Le premier se nomme « Histoire d’un ruisseau » d’Elisée Reclus. L’auteur est un célèbre géographe, communard et proche de Bakounine. Au fil des pages, Reclus décrit toute l’existence d’un cours d’eau, depuis la source jusqu’à ce qu’il jette dans une rivière, dans un fleuve, dans une mer ou un océan. Tout au long de son existence, le cours d’eau change d’aspect. Il est source cristalline, mince filet dans un champ, torrent de montagne, fleuve paisible et majestueux en plaine, il entre en crue quand les précipitations s’affolent ou s’assèche sous l’effet de la canicule. De même, toutes ces étapes contribuent à façonner  le paysage en creusant des vallées, en perforant la roche, en hydratant tout un bassin, et ce aussi bien à brève échéance que sur des millénaires; il est aussi nourricier ou assassin quand il sort de son lit. Fort heureusement, l’auteur n’écrit pas comme dans un manuel scolaire mais parvient à mettre son verbe, de façon quasiment poétique, au service de son propos: la vie du cours d’eau suit le parcours d’une existence humaine, et inscrit la moindre action dans une série de causes et de conséquences agissant à l’échelle universelle, ce qui est une théorie fréquemment défendue par les anarchistes et un certain monsieur à la moustache de morse.
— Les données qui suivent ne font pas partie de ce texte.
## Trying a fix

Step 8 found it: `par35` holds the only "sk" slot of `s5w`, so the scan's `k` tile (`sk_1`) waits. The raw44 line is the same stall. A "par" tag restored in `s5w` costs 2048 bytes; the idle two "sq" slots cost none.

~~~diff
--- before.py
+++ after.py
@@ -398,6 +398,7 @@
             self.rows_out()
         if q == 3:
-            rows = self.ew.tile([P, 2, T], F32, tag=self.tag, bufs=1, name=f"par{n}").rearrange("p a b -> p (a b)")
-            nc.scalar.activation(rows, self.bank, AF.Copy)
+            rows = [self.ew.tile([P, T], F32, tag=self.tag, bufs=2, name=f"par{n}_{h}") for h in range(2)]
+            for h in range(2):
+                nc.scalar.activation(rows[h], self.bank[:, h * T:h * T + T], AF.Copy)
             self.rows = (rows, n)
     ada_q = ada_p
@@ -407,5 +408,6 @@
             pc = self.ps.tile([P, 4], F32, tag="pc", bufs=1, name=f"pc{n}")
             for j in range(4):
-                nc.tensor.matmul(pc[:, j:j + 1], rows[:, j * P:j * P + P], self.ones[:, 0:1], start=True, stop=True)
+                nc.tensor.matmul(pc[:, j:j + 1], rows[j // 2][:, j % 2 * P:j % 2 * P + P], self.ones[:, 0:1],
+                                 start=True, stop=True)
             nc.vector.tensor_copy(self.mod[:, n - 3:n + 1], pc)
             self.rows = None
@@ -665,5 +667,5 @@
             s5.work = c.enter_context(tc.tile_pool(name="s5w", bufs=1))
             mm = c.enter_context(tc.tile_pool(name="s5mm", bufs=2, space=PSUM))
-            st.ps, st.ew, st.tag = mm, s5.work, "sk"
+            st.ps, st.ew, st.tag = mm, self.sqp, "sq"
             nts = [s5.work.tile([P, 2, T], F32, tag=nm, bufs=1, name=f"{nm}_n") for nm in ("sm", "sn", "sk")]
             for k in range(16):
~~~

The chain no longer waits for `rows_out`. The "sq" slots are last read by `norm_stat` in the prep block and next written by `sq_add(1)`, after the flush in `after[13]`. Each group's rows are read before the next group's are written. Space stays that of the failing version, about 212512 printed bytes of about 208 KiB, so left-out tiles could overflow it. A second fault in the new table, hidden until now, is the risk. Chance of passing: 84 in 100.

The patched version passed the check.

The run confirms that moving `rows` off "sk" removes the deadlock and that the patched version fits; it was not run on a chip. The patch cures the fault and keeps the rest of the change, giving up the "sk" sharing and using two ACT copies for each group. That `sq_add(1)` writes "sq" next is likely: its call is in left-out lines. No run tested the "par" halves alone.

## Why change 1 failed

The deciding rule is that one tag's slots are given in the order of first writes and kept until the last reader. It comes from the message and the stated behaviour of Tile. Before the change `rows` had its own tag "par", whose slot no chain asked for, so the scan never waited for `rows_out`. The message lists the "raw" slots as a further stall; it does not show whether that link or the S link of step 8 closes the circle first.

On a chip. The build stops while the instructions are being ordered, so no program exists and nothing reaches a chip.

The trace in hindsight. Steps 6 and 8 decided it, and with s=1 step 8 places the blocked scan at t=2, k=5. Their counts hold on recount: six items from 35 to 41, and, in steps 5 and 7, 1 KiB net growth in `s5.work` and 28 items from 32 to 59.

Deuxième ouvrage: « Siddharta » d’Hermann Hesse. Il s’agit d’une fiction autour de la vie de Bouddha, mais le gros joufflu dont les talibans aiment tant à détruire les représentations n’est qu’un prétexte érudit pour inviter le lecteur à se défier de toute doctrine et toute autorité, à trouver soi-même sa propre voie vers le bonheur. Là encore, quand Siddhartha devient batelier à la fin du livre, il apprend à devenir ami avec le fleuve, car il comprend que de sa source à son embouchure, et au travers de tous les états décrits dans le paragraphe précédent, il s’agit toujours du même fleuve, appelé à devenir ce qu’il est. Il est à la fois un obstacle pour ceux qui voudraient le traverser, et un conseiller dans la recherche de la simplicité qui sied à une existence heureuse. Pour qui sait l’observer, le fleuve enseigne que le temps est en réalité une illusion.

Quelles leçons tirer de cette croisière en bateau-livre, sinon que j’emploie merveilleusement bien le calembour éculé? D’abord que la philosophie au bord de l’eau a découvert depuis des siècles ce que la physique (mécanique ou quantique) commence à peine à soupçonner, à savoir que le temps est une dimension plus que variable, qui pourrait même ne pas exister. Disons ensuite que l’emploi du temps est le plus grand ennemi de l’humanité, et que la première des servitudes c’est de compter le peu d’heures dont on dispose dans une journée pour vivre intensément et selon ses goûts. Exemples: se contraindre à se coucher tôt pour se lever tôt (et subir l’humilation du réveil), se dépêcher et être perpétuellement en retard par la faute de contraintes absurdes, passer des heures à attendre dans des espaces où la convivialité est pour le moins réduite, passer dix longues minutes à lire cet article, et accuser son âge d’être un voleur de temps. Enfin qu’à l’instar du fleuve, la vie de sa source à sa fin est une série de changements d’états faite de pointes, de remous, de cascades déferlantes, mais qu’elle est toute une et qu’elle finit toujours par trouver son chemin, ce qui doit arriver ne pouvant pas ne pas arriver dans l’enchevêtrement de causes, d’effets et de forces qui traversent le monde.

En conclusion, nous affirmerons que ce n’est pas parce qu’on a appris des choses au bord de l’eau qu’on va se mettre à en boire.